- Work to be completed: Retype the full set of records. Keep every character identical.
—————
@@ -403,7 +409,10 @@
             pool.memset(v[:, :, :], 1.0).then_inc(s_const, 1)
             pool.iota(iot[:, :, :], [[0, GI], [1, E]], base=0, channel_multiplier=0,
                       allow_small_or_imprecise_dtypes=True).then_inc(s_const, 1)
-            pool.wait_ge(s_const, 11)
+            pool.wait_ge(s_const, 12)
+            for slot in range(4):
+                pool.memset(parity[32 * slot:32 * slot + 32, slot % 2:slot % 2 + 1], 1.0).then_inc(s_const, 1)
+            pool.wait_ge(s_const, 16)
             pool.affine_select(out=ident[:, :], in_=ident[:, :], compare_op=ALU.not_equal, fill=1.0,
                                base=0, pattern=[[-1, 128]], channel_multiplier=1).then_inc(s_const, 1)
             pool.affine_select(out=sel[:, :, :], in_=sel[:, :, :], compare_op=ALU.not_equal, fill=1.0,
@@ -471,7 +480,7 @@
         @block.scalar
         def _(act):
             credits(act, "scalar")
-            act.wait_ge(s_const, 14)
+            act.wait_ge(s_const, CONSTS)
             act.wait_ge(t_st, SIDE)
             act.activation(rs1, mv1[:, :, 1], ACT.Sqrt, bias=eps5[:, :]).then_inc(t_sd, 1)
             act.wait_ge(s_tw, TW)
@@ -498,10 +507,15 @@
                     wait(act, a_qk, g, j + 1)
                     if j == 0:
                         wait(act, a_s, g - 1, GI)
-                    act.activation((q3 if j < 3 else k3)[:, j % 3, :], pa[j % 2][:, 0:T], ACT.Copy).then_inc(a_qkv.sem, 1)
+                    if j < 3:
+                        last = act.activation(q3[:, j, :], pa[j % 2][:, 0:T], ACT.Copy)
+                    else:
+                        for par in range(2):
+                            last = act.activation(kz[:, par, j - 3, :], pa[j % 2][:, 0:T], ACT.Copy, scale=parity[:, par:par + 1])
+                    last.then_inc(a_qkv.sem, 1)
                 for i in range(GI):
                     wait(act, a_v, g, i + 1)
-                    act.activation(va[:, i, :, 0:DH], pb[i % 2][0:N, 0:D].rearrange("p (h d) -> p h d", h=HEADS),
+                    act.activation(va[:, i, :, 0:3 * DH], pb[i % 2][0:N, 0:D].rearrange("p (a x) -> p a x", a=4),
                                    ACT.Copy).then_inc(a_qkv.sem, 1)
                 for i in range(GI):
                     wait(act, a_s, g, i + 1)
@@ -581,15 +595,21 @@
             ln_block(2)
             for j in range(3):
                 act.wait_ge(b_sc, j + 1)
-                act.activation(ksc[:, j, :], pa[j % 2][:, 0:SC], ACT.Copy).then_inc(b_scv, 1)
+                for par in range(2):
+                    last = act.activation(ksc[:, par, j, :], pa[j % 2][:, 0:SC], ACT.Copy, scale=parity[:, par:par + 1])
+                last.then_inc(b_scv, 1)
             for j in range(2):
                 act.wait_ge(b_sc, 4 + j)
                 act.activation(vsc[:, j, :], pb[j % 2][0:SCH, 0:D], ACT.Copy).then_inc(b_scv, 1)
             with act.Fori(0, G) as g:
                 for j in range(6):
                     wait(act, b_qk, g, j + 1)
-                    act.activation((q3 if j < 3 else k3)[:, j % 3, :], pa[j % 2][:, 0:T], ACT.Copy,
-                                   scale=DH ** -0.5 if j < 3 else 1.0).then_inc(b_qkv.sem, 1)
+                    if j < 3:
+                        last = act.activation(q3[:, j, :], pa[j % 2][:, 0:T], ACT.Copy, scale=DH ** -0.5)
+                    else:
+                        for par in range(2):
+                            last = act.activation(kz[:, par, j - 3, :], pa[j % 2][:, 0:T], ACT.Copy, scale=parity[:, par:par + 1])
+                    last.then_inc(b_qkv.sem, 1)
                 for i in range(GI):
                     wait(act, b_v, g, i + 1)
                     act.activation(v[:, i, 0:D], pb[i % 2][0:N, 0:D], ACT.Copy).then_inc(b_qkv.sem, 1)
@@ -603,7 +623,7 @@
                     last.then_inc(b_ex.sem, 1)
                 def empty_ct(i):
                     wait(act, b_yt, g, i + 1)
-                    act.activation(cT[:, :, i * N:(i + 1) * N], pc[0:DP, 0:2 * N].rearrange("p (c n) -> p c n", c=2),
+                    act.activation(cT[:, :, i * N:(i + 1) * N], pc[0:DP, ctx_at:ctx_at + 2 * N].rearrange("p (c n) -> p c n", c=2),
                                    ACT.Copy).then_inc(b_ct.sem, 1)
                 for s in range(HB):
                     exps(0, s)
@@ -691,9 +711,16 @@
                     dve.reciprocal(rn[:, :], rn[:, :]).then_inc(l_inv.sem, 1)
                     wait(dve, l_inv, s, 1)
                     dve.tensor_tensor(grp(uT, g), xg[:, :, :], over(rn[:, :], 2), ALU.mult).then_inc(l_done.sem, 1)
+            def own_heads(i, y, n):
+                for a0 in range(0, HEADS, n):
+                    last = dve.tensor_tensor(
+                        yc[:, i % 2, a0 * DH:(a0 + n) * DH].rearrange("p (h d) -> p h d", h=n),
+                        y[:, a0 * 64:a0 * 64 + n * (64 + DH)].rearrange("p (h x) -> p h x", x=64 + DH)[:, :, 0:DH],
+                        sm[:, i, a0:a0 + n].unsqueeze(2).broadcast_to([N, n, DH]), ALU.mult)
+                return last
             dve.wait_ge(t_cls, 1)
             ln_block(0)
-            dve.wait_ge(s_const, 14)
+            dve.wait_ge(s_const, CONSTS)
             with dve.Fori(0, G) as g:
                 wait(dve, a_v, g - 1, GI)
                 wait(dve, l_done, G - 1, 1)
—————
- Response to this exercise:
@@ -403,7 +409,10 @@
             pool.memset(v[:, :, :], 1.0).then_inc(s_const, 1)
             pool.iota(iot[:, :, :], [[0, GI], [1, E]], base=0, channel_multiplier=0,
                       allow_small_or_imprecise_dtypes=True).then_inc(s_const, 1)
-            pool.wait_ge(s_const, 11)
+            pool.wait_ge(s_const, 12)
+            for slot in range(4):
+                pool.memset(parity[32 * slot:32 * slot + 32, slot % 2:slot % 2 + 1], 1.0).then_inc(s_const, 1)
+            pool.wait_ge(s_const, 16)
             pool.affine_select(out=ident[:, :], in_=ident[:, :], compare_op=ALU.not_equal, fill=1.0,
                                base=0, pattern=[[-1, 128]], channel_multiplier=1).then_inc(s_const, 1)
             pool.affine_select(out=sel[:, :, :], in_=sel[:, :, :], compare_op=ALU.not_equal, fill=1.0,
@@ -471,7 +480,7 @@
         @block.scalar
         def _(act):
             credits(act, "scalar")
-            act.wait_ge(s_const, 14)
+            act.wait_ge(s_const, CONSTS)
             act.wait_ge(t_st, SIDE)
             act.activation(rs1, mv1[:, :, 1], ACT.Sqrt, bias=eps5[:, :]).then_inc(t_sd, 1)
             act.wait_ge(s_tw, TW)
@@ -498,10 +507,15 @@
                     wait(act, a_qk, g, j + 1)
                     if j == 0:
                         wait(act, a_s, g - 1, GI)
-                    act.activation((q3 if j < 3 else k3)[:, j % 3, :], pa[j % 2][:, 0:T], ACT.Copy).then_inc(a_qkv.sem, 1)
+                    if j < 3:
+                        last = act.activation(q3[:, j, :], pa[j % 2][:, 0:T], ACT.Copy)
+                    else:
+                        for par in range(2):
+                            last = act.activation(kz[:, par, j - 3, :], pa[j % 2][:, 0:T], ACT.Copy, scale=parity[:, par:par + 1])
+                    last.then_inc(a_qkv.sem, 1)
                 for i in range(GI):
                     wait(act, a_v, g, i + 1)
-                    act.activation(va[:, i, :, 0:DH], pb[i % 2][0:N, 0:D].rearrange("p (h d) -> p h d", h=HEADS),
+                    act.activation(va[:, i, :, 0:3 * DH], pb[i % 2][0:N, 0:D].rearrange("p (a x) -> p a x", a=4),
                                    ACT.Copy).then_inc(a_qkv.sem, 1)
                 for i in range(GI):
                     wait(act, a_s, g, i + 1)
@@ -581,15 +595,21 @@
             ln_block(2)
             for j in range(3):
                 act.wait_ge(b_sc, j + 1)
-                act.activation(ksc[:, j, :], pa[j % 2][:, 0:SC], ACT.Copy).then_inc(b_scv, 1)
+                for par in range(2):
+                    last = act.activation(ksc[:, par, j, :], pa[j % 2][:, 0:SC], ACT.Copy, scale=parity[:, par:par + 1])
+                last.then_inc(b_scv, 1)
             for j in range(2):
                 act.wait_ge(b_sc, 4 + j)
                 act.activation(vsc[:, j, :], pb[j % 2][0:SCH, 0:D], ACT.Copy).then_inc(b_scv, 1)
             with act.Fori(0, G) as g:
                 for j in range(6):
                     wait(act, b_qk, g, j + 1)
-                    act.activation((q3 if j < 3 else k3)[:, j % 3, :], pa[j % 2][:, 0:T], ACT.Copy,
-                                   scale=DH ** -0.5 if j < 3 else 1.0).then_inc(b_qkv.sem, 1)
+                    if j < 3:
+                        last = act.activation(q3[:, j, :], pa[j % 2][:, 0:T], ACT.Copy, scale=DH ** -0.5)
+                    else:
+                        for par in range(2):
+                            last = act.activation(kz[:, par, j - 3, :], pa[j % 2][:, 0:T], ACT.Copy, scale=parity[:, par:par + 1])
+                    last.then_inc(b_qkv.sem, 1)
                 for i in range(GI):
                     wait(act, b_v, g, i + 1)
                     act.activation(v[:, i, 0:D], pb[i % 2][0:N, 0:D], ACT.Copy).then_inc(b_qkv.sem, 1)
@@ -603,7 +623,7 @@
                     last.then_inc(b_ex.sem, 1)
                 def empty_ct(i):
                     wait(act, b_yt, g, i + 1)
-                    act.activation(cT[:, :, i * N:(i + 1) * N], pc[0:DP, 0:2 * N].rearrange("p (c n) -> p c n", c=2),
+                    act.activation(cT[:, :, i * N:(i + 1) * N], pc[0:DP, ctx_at:ctx_at + 2 * N].rearrange("p (c n) -> p c n", c=2),
                                    ACT.Copy).then_inc(b_ct.sem, 1)
                 for s in range(HB):
                     exps(0, s)
@@ -691,9 +711,16 @@
                     dve.reciprocal(rn[:, :], rn[:, :]).then_inc(l_inv.sem, 1)
                     wait(dve, l_inv, s, 1)
                     dve.tensor_tensor(grp(uT, g), xg[:, :, :], over(rn[:, :], 2), ALU.mult).then_inc(l_done.sem, 1)
+            def own_heads(i, y, n):
+                for a0 in range(0, HEADS, n):
+                    last = dve.tensor_tensor(
+                        yc[:, i % 2, a0 * DH:(a0 + n) * DH].rearrange("p (h d) -> p h d", h=n),
+                        y[:, a0 * 64:a0 * 64 + n * (64 + DH)].rearrange("p (h x) -> p h x", x=64 + DH)[:, :, 0:DH],
+                        sm[:, i, a0:a0 + n].unsqueeze(2).broadcast_to([N, n, DH]), ALU.mult)
+                return last
             dve.wait_ge(t_cls, 1)
             ln_block(0)
-            dve.wait_ge(s_const, 14)
+            dve.wait_ge(s_const, CONSTS)
             with dve.Fori(0, G) as g:
                 wait(dve, a_v, g - 1, GI)
                 wait(dve, l_done, G - 1, 1)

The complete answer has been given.